In fact, Silverstein wasn't used to company at any hour. His home was a remote cell, known as the Silverstein Suite, in the special housing unit of the federal penitentiary at Leavenworth, Kansas. He'd been cut off from other inmates and all but a few emissaries from the outside world for more than two decades.

He stayed in the Silverstein Suite 23 hours a day. His interactions with staff typically amounted to some tight-lipped turnkey delivering his food through a slot in the cell door. The only change of scenery came when an electronic door slid open, allowing him an hour's solitary exercise in an adjoining recreation cage. Visitors were rarely permitted, and entire years had gone by during which he never left the cell.

But this day was different. Silverstein could think of only a couple of reasons why so many well-padded, well-equipped officers would be at his door, ordering him to strip for a search. Cell shakedown?

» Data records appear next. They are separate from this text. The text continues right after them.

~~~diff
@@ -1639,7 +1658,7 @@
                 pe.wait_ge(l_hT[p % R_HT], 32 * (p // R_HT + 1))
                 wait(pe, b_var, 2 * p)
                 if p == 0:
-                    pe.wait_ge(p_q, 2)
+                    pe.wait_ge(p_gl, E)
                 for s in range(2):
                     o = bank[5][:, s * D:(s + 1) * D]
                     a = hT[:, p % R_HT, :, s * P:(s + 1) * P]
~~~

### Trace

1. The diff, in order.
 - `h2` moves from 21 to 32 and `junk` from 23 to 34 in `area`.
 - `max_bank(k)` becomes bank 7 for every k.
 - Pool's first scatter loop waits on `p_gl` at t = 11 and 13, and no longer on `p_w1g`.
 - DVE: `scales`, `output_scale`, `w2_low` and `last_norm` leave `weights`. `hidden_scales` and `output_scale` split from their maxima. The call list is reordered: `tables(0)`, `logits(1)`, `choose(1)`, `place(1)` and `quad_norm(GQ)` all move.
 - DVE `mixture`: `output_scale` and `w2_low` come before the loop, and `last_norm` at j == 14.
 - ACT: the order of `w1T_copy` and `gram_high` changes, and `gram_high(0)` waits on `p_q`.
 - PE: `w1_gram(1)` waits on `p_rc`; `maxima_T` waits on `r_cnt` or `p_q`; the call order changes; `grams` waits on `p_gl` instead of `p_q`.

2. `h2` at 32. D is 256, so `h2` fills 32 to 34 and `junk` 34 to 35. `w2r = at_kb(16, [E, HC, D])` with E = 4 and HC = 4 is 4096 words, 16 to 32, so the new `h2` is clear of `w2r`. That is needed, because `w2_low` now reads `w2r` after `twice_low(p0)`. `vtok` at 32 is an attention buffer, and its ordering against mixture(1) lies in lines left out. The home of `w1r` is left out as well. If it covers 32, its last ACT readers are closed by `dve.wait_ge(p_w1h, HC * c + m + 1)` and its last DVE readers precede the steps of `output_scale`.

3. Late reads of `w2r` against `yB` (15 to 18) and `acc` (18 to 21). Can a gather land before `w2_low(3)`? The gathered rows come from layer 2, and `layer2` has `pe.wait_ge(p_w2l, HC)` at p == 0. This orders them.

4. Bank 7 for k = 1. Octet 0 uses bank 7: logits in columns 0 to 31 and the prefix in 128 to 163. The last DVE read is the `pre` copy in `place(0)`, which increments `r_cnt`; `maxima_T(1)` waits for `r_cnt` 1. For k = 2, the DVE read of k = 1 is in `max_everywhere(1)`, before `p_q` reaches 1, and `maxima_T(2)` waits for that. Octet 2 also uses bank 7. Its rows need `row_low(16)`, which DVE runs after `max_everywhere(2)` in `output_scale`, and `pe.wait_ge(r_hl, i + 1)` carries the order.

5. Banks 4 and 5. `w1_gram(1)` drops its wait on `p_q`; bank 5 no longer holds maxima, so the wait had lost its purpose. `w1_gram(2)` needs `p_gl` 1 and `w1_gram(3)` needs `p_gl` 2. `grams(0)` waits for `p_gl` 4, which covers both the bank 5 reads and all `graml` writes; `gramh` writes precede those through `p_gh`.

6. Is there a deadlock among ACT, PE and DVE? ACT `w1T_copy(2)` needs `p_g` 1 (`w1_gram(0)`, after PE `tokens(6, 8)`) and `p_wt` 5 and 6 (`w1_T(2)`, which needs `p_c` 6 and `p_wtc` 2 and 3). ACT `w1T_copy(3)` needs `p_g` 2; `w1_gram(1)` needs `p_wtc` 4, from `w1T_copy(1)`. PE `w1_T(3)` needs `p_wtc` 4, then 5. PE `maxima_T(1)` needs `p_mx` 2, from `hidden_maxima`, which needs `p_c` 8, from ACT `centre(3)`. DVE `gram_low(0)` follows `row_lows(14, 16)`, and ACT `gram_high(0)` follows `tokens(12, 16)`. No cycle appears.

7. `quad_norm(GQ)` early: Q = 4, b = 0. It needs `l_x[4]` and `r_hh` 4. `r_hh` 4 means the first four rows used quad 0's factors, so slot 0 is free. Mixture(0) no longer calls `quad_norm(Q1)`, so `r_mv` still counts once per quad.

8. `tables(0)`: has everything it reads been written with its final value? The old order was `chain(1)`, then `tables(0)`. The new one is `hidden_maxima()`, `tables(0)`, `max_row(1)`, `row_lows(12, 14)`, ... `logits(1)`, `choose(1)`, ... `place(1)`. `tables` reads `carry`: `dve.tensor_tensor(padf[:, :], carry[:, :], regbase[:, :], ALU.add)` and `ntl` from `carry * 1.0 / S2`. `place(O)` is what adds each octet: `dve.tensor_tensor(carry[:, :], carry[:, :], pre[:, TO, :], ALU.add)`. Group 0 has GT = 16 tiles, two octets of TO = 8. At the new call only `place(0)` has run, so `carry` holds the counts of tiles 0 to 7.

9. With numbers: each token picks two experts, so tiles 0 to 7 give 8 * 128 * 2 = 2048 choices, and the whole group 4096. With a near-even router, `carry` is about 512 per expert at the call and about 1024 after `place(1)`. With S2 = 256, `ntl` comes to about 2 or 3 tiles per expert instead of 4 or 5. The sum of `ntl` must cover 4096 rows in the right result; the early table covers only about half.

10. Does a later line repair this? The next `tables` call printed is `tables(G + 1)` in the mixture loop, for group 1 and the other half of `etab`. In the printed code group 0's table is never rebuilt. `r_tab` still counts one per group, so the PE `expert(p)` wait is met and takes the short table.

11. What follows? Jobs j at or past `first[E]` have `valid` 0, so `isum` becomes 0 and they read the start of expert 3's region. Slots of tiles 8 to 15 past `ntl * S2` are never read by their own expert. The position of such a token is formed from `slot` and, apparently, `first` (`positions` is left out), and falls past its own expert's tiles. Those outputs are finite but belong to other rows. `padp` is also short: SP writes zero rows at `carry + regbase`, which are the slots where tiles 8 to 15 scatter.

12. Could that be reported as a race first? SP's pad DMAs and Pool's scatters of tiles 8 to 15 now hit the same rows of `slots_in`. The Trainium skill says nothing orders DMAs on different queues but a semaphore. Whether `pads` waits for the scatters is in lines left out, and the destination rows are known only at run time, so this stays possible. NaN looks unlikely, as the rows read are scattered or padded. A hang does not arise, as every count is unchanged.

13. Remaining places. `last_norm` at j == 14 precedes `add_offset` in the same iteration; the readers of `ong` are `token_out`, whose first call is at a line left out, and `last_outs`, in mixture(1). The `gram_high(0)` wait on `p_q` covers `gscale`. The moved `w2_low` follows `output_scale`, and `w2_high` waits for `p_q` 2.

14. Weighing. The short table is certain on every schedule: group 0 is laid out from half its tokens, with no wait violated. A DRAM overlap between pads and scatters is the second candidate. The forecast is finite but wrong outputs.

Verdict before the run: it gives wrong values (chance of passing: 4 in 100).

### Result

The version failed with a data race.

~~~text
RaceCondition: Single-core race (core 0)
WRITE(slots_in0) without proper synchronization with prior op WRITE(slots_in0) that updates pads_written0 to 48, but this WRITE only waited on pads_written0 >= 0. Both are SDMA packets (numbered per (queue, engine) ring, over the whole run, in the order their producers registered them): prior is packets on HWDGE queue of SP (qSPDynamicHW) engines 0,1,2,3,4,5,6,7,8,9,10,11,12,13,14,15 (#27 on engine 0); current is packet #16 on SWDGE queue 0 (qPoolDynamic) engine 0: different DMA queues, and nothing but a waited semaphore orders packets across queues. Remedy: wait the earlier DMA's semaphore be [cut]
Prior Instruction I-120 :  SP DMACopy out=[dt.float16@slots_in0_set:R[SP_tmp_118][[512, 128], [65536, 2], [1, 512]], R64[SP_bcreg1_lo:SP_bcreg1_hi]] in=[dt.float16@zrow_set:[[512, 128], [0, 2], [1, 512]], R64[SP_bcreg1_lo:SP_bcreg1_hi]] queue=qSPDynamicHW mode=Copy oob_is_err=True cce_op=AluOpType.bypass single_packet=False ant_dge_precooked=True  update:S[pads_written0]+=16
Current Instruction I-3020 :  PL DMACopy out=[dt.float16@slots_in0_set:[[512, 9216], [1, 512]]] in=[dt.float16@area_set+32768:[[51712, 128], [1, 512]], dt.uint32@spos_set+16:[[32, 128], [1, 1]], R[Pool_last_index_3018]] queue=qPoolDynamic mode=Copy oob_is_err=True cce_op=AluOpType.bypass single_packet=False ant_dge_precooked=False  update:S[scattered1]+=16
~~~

Time for a game of hockey, with Tommy as the puck? No, that was a captain leading the squad. Something big.

A transfer.

So it came to pass that on July 12, 2005, U.S. Bureau of Prisons inmate #14634-116 left his cage in Kansas for one in Colorado. Security for the move was tighter than Borat's Speedo — about what you'd expect for a former Aryan Brotherhood leader convicted of killing four men behind prison walls. (One conviction was later overturned; Silverstein disputes the second slaying but admits the other two.) The object of all this fuss didn't mind the goon squad. He was enjoying the view — and hoping that the move signaled the end to his eight-thousand-plus days of solitary confinement. Maybe, just maybe, his decades of uneventful good behavior had paid off.

"They said for me to keep my nose clean, and maybe one day it'd happen," he recalled recently. "So I foolishly thought this was it. If you saw me in that van, you'd think I was Disneyland-bound, smiling all the way."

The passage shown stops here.